I can say with certainty that my own experience at an HBCU has had its fair share of ups and downs – perhaps like at any other university. However, I wouldn’t trade the experience I’ve had at Howard for anything. Many of my peers came from predominantly White high schools and/or communities – which many said contributed to their decision to attend an HBCU. They described similar feelings of alienation (intentional or not) because of their race, their hair, their history – and feeling that alienation dissipate after joining a community where for the first time, they were no longer the minority. They could receive an education without fear of being harassed by their roommate or learn more about a history they were never taught.
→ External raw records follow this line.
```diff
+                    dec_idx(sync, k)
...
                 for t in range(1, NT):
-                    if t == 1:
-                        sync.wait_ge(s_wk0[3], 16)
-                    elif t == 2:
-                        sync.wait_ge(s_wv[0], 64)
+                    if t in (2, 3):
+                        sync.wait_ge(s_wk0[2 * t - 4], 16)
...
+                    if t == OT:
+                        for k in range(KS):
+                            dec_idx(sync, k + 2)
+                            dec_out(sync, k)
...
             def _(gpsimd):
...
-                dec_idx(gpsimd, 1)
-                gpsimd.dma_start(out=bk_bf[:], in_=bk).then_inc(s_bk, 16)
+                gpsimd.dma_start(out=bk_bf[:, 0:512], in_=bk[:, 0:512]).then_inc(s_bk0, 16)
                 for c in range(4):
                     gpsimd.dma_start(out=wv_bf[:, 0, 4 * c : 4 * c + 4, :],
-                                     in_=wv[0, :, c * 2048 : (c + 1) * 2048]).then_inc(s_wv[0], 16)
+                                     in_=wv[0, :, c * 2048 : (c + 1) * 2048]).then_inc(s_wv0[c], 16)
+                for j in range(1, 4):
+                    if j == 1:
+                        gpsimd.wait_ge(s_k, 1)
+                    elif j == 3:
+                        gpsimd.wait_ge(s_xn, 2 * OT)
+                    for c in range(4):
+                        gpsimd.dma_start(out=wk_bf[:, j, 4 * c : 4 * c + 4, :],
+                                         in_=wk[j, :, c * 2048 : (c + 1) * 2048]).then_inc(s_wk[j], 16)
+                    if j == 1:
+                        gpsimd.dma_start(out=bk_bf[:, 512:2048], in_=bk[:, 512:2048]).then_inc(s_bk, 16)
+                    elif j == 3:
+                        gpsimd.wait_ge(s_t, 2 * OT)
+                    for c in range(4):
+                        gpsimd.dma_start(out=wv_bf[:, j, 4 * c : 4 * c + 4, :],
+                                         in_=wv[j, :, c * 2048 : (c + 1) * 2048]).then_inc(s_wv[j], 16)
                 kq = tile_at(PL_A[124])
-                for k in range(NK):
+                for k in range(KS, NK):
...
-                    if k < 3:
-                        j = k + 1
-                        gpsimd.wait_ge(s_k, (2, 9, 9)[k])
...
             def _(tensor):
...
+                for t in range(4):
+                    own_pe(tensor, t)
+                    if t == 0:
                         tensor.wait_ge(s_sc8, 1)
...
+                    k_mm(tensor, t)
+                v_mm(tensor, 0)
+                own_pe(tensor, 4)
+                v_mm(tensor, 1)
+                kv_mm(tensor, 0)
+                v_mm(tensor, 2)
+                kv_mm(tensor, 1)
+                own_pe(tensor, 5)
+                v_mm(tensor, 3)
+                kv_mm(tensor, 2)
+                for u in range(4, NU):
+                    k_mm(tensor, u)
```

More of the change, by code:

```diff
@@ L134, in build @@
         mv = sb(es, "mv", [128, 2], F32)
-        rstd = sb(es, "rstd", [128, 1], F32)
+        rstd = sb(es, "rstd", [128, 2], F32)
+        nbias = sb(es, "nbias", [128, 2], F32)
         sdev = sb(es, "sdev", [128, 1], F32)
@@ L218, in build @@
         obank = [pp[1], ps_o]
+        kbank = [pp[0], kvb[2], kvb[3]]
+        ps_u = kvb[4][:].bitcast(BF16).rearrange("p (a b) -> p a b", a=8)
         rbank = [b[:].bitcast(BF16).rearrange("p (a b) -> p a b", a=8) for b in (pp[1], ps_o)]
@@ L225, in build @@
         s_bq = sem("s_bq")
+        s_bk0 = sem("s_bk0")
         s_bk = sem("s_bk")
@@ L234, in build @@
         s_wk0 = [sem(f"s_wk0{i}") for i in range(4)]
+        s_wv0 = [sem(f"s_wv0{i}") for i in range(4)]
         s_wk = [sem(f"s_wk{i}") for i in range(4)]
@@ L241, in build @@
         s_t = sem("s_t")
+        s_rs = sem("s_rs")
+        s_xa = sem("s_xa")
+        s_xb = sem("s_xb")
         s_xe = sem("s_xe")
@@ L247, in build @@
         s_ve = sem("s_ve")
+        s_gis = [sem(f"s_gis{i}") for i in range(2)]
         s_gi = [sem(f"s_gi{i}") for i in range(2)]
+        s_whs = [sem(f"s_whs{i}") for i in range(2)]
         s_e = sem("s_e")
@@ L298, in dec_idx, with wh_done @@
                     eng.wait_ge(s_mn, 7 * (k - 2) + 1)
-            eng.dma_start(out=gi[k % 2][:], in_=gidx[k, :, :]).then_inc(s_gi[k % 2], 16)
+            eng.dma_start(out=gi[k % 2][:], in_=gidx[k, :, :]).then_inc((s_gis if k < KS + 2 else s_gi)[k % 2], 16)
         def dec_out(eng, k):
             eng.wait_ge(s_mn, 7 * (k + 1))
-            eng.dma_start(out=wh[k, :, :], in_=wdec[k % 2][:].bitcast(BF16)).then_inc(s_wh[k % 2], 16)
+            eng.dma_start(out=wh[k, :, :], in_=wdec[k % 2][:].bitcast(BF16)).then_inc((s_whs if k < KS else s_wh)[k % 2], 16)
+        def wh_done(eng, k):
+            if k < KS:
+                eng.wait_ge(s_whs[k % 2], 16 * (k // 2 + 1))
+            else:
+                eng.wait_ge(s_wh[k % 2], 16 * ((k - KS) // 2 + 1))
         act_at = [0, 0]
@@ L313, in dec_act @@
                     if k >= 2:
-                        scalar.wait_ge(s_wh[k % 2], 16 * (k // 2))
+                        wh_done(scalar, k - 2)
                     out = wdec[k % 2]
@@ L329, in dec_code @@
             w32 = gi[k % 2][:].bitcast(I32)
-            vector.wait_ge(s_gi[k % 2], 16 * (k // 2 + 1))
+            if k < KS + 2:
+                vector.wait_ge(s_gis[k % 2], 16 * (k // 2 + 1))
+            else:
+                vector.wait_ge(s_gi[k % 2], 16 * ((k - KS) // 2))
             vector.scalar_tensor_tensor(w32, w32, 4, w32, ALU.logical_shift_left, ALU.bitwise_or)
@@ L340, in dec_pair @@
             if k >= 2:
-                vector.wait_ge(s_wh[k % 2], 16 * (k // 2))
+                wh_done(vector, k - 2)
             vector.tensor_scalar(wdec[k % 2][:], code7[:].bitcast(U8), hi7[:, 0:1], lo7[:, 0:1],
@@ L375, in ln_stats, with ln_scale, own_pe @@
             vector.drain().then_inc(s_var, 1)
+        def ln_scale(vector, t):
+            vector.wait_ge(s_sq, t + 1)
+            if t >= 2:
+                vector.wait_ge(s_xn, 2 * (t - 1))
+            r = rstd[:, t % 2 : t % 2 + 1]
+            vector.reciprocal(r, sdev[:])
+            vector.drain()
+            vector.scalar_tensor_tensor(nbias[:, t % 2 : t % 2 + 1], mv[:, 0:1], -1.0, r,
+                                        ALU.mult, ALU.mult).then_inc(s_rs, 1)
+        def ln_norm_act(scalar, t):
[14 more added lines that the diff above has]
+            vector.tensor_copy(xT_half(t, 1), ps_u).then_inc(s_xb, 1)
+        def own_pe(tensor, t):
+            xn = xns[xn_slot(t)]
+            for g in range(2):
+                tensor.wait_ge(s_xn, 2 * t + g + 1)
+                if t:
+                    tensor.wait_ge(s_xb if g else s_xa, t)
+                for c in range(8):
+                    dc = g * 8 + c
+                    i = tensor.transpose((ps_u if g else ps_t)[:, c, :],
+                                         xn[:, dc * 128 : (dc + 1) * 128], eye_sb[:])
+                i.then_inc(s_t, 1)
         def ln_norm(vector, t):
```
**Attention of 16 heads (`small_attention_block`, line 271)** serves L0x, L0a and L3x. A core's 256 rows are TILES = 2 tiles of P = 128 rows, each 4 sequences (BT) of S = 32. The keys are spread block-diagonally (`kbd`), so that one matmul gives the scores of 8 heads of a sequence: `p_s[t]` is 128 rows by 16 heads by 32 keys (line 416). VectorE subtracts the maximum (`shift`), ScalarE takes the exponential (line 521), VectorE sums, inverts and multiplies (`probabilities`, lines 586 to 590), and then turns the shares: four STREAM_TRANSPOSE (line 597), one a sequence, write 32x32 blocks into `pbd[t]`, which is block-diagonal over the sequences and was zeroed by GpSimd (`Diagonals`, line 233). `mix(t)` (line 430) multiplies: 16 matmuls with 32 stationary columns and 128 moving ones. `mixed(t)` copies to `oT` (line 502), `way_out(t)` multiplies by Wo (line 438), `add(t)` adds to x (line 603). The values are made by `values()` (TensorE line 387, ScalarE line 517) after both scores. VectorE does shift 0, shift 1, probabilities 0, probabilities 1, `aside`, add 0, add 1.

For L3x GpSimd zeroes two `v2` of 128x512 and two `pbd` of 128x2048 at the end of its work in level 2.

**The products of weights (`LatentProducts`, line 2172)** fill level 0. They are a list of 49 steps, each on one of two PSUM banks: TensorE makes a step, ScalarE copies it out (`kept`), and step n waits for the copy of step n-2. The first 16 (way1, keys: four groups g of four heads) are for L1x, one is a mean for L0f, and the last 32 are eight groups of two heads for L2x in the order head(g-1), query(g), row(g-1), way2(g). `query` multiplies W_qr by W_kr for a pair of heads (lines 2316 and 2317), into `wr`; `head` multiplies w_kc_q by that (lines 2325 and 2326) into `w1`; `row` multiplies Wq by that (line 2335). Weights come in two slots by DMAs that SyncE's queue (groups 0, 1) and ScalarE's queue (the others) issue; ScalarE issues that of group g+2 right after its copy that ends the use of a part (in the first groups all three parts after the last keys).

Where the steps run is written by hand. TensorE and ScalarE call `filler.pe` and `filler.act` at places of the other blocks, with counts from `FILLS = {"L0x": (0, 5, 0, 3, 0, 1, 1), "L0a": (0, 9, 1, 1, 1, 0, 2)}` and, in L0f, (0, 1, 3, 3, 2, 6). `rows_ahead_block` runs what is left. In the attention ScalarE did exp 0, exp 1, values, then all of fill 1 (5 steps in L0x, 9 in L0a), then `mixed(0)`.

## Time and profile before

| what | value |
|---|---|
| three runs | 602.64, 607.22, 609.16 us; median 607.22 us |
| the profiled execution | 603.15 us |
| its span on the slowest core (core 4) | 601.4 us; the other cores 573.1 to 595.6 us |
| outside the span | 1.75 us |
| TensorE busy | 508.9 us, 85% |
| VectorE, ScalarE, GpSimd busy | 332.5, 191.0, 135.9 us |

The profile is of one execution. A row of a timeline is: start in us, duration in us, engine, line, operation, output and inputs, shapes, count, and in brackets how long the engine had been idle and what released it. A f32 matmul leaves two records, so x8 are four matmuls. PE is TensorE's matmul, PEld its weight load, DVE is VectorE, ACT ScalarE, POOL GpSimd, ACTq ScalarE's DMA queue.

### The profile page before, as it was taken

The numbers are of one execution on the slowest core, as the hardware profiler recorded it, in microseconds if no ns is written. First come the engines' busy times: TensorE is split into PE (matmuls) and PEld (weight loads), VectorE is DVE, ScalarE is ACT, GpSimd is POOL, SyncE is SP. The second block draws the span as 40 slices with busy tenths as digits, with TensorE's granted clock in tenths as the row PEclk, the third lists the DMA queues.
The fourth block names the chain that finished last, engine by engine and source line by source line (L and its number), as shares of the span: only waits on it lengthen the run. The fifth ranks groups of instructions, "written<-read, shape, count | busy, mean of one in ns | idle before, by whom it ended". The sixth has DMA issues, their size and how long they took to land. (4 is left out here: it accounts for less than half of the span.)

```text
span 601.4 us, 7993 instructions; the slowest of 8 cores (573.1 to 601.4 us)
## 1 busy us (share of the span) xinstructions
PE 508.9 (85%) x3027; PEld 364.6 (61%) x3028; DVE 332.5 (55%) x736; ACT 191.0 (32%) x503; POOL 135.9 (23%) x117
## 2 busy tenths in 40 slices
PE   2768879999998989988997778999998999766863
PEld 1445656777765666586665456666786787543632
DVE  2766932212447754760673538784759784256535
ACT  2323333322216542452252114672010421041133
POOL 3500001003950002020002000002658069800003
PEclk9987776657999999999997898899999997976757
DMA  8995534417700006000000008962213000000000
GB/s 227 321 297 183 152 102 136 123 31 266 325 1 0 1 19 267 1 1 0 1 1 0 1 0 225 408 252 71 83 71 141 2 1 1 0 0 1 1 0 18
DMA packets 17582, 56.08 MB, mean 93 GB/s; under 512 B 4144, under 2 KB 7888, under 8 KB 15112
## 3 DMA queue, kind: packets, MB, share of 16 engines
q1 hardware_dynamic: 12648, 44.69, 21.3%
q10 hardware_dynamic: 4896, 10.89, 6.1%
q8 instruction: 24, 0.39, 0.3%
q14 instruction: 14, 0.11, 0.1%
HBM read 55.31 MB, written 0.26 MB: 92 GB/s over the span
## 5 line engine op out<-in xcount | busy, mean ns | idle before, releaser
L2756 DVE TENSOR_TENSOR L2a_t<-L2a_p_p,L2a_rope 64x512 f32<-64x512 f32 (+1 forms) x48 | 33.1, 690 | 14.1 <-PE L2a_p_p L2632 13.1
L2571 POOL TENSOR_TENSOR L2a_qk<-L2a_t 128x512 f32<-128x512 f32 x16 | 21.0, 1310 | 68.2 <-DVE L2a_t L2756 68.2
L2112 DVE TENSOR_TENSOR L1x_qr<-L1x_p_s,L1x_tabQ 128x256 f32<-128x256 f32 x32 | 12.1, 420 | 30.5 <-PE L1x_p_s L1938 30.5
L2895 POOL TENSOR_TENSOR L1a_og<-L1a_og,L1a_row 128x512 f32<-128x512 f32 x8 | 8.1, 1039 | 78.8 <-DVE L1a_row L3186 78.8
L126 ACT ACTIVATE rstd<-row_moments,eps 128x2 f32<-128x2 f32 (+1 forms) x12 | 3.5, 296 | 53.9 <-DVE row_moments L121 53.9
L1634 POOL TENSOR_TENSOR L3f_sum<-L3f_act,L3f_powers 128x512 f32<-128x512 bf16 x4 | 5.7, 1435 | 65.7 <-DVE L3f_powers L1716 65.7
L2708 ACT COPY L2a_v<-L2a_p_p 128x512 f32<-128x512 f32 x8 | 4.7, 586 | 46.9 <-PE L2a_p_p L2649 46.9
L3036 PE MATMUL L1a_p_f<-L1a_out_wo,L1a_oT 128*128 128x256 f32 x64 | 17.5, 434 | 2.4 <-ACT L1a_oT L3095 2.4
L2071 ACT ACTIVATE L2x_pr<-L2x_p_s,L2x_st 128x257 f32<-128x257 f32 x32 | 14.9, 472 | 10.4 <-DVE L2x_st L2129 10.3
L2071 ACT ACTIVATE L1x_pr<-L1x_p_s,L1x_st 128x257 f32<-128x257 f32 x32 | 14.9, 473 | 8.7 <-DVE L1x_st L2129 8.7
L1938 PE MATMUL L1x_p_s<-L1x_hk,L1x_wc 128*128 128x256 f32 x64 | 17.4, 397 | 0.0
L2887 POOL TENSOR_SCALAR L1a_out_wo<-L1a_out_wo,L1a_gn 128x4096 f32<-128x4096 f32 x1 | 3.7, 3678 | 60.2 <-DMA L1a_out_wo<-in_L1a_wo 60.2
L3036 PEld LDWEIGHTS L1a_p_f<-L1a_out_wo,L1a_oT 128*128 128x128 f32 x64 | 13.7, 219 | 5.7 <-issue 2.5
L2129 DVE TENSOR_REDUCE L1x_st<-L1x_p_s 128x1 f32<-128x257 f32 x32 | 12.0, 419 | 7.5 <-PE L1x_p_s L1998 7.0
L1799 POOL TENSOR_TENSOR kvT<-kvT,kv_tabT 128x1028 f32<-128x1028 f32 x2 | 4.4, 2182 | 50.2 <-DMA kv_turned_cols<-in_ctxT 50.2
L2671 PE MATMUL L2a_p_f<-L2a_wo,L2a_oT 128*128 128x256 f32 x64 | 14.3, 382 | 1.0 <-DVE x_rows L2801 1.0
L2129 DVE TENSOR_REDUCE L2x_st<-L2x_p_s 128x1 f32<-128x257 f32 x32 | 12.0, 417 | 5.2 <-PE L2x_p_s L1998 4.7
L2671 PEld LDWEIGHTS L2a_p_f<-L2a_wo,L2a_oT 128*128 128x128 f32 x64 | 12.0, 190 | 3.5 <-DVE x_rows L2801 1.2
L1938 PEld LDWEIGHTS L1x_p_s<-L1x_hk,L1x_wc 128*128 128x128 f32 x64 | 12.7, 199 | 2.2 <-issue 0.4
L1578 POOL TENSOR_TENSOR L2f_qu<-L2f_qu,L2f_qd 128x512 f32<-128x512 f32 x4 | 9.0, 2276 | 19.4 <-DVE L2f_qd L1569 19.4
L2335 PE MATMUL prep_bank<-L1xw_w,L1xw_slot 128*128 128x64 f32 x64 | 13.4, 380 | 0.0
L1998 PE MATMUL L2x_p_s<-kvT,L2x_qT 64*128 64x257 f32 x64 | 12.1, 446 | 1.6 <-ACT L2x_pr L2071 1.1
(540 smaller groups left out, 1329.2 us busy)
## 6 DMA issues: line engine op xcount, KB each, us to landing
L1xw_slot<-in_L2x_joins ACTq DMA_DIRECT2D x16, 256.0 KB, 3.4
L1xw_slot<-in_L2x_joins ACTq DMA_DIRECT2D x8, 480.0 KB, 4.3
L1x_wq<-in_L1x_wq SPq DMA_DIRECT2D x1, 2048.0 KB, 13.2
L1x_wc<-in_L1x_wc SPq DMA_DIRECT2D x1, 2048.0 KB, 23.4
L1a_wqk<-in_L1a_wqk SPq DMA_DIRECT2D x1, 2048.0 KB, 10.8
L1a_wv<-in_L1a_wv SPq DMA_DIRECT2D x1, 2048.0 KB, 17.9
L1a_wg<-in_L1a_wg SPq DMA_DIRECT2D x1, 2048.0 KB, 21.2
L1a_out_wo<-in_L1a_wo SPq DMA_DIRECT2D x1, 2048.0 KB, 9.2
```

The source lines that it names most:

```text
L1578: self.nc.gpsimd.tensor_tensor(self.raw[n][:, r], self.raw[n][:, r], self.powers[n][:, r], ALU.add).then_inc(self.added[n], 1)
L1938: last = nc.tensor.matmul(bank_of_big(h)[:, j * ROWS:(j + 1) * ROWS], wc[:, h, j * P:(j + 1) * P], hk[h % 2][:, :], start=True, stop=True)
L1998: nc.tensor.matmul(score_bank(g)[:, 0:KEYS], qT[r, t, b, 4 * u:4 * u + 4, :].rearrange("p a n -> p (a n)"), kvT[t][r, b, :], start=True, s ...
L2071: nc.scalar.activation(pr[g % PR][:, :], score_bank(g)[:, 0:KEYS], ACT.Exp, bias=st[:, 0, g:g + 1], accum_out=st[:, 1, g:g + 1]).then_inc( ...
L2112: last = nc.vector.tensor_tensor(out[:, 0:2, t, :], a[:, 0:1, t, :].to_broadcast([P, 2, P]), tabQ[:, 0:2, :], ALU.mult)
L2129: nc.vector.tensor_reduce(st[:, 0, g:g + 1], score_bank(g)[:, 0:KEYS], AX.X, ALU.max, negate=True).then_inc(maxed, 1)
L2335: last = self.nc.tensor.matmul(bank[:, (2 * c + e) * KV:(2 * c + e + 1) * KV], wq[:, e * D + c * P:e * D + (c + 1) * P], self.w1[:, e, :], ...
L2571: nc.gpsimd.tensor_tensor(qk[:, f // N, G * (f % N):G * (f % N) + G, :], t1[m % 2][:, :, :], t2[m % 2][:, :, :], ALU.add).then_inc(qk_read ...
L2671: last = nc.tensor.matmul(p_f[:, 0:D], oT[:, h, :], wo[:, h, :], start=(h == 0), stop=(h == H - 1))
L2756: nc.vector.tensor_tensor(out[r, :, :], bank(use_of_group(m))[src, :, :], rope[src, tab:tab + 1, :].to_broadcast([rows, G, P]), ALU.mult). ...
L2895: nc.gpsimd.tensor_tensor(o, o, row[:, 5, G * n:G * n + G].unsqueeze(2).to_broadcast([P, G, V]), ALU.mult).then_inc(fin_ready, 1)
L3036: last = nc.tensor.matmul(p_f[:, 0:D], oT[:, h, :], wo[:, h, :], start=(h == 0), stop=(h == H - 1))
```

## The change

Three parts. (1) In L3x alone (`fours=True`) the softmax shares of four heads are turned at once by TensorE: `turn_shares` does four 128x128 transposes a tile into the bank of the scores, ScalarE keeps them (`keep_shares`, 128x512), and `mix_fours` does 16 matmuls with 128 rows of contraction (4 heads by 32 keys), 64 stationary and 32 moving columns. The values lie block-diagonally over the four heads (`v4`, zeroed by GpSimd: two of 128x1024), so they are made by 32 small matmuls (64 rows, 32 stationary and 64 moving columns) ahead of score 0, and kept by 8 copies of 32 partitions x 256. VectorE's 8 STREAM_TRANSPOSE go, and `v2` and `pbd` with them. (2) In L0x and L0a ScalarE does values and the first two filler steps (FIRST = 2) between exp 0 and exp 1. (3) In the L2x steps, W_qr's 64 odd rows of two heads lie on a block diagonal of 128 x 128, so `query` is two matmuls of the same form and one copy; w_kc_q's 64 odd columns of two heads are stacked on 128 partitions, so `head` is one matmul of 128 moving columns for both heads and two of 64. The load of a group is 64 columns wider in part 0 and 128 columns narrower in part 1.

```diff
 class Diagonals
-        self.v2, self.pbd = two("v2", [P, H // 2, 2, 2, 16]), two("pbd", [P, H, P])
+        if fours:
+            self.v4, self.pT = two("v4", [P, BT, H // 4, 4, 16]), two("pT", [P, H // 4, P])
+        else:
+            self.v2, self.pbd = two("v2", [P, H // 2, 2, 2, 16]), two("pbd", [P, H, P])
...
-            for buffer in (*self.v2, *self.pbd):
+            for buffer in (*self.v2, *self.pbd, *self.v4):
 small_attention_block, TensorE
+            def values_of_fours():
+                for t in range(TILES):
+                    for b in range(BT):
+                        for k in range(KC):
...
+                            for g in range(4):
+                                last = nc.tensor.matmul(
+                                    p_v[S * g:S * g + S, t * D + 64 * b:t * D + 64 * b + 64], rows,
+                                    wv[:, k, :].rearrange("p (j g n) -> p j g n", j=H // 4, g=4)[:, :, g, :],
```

At Howard, I learned much more about Black history than I ever learned at my high school, an experience that, unfortunately, many of my classmates relate to. I felt comfortable walking around the dorms in my bonnet and happy to see other women wearing their natural hair or helping each other install wigs in their rooms. I felt a sense of camaraderie, but more than anything, walking across that campus, I felt home.
With graduation season ending, I look back upon my undergraduate years with fond memories, despite a global pandemic and other hardships I endured along the way. However, I will admit that I look back upon those years especially grateful for the legacy of my historic university, and the space it continues to create for the next generation of Black America.